These figures are dominated by Athene's insurance operations — specifically, net premium inflows from policyholders and reinvestment of those premiums. An annuity company collecting $81B in gross inflows in 2025 [S4] will generate massive "operating" cash flows by conventional accounting. This does not represent free cash flow available to asset management shareholders.

##### Holding Company Free Cash Flow (Economic Owner Earnings)

The true free cash flow measure for Apollo shareholders is:
- **FRE cash received by the holding company** (after compensation, after non-compensation expenses)
- Less: corporate-level holding company expenses (interest on HoldCo notes, corporate overhead)
- Less: minimal CapEx ($50M in FY2025 [S3])

**FRE × (1 - tax rate) × collection rate** is the first approximation. With FRE of $2,528M and an effective asset management tax rate of ~15–20%, HoldCo FCF approximates ~$2.0–2.2B per year before capex. Capex at $50M/yr is immaterial [S3].

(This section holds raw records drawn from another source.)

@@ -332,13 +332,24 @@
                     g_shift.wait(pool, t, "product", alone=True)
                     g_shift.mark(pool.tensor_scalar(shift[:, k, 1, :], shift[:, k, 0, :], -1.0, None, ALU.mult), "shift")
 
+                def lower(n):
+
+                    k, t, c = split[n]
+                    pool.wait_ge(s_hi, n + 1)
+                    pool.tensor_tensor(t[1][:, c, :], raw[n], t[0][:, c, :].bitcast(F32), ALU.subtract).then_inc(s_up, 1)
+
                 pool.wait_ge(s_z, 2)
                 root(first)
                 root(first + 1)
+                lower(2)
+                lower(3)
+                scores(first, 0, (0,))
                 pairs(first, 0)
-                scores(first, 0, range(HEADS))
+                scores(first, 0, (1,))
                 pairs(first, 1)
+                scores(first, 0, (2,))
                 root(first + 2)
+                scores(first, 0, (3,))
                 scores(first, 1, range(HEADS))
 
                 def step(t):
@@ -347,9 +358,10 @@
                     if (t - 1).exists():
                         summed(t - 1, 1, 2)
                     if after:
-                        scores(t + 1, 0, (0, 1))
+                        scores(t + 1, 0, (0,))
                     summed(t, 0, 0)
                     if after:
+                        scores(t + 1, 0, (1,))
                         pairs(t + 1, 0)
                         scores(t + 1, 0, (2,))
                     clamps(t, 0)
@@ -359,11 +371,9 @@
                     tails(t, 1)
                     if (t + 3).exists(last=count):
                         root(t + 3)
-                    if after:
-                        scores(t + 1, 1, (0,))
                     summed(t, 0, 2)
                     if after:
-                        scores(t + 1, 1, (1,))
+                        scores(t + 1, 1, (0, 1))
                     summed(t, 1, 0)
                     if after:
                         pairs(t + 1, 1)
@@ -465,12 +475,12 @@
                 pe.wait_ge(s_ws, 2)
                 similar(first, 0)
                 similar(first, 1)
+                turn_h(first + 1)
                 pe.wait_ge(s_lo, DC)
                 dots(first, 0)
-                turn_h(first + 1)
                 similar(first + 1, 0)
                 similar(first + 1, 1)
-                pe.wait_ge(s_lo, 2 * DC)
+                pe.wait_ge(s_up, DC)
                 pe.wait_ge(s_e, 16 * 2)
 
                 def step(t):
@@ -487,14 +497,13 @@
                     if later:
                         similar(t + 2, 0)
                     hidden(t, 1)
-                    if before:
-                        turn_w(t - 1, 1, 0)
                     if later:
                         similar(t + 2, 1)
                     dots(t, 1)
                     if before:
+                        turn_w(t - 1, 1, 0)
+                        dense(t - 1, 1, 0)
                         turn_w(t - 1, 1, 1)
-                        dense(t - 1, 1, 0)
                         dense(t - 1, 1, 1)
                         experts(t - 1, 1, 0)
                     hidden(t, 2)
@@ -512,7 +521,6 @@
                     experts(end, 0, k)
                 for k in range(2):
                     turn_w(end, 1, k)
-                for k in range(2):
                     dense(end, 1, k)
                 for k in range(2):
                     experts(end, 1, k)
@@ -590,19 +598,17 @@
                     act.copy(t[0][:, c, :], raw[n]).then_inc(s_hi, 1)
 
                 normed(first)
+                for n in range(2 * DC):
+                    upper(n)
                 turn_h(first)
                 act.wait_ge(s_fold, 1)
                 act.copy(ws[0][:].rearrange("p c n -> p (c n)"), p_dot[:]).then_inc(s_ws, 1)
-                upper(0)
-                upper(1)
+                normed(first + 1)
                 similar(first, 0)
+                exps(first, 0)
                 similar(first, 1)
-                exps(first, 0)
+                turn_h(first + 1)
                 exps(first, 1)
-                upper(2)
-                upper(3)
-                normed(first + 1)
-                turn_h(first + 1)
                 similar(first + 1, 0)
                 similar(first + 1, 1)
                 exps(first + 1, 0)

##### StockAnalysis "Free Cash Flow" Reconciliation

StockAnalysis reports FY2025 FCF of $7.25B and FY2024 FCF of $3.25B [S3] — these use a different cash flow statement presentation (likely excluding policyholder-related flows or using a management-adjusted CF statement). Neither figure is standard GAAP OCF. The XBRL reports $38.1B GAAP OCF. The "right" owner earnings figure for equity investors is the holding company FRE conversion (~$2.0B/yr), not either of these large consolidated numbers.

##### CapEx: Minimal

At $50M/yr in FY2025 and $47M in FY2024 [S3], CapEx is <2% of FRE — confirming the asset-light nature of the management business. Athene has modest operational capex as well but not material technology/real estate capex.

---

#### 7. Adversarial Research Sweep — MANDATORY

##### 7A. Files Searched

The following files in `~/Desktop/Stocks/APOS/APOS_financials/` were reviewed for adversarial content:
- `xbrl/xbrl_summary.md` — XBRL financial data [S3]
- `other/stockanalysis_summary.md` — financial statements [S3]
- `sec_filings/10K_FY2025_summary.md` — FY2025 10-K [S1]
- `sec_filings/10K_FY2024_summary.md` — FY2024 10-K [S2]
- `proxy/governance_and_compensation.md` — governance [S4 proxy]
- `proxy/insider_transactions.md` — Form 4 transactions
- `presentations/investor_presentation_2024.md` — Investor Day

##### 7B. Conflicts of Interest: Athene-Apollo Relationship

**Finding — Significant structural conflict; disclosed but not resolved.**

Apollo charges management fees to Athene ($392.2B of assets managed as of Dec 31, 2025 [S1]). Athene is both: (a) Apollo's largest single client, and (b) a wholly-owned subsidiary of Apollo. This creates a fundamental tension:

- Apollo management has a fiduciary duty to Apollo shareholders to maximize fee revenue → incentive to charge Athene maximum fees
- Apollo also has a duty (as Athene's owner) to minimize Athene's costs → incentive to minimize fees charged to Athene
- Apollo's investment professionals make asset allocation decisions for Athene's $300B+ portfolio — decisions that also generate fees for the asset management segment
- Apollo originates assets and sells them to Athene; internal pricing of these transactions is not fully transparent to outside investors

**Related party disclosures:** The 10-K (FY2025) [S1] and FY2024 [S2] both disclose related-party transactions between Apollo and Athene, including fee arrangements and co-investment terms under ACRA. The fee arrangements are arm's-length by contract, but Apollo sets the terms for a captive client.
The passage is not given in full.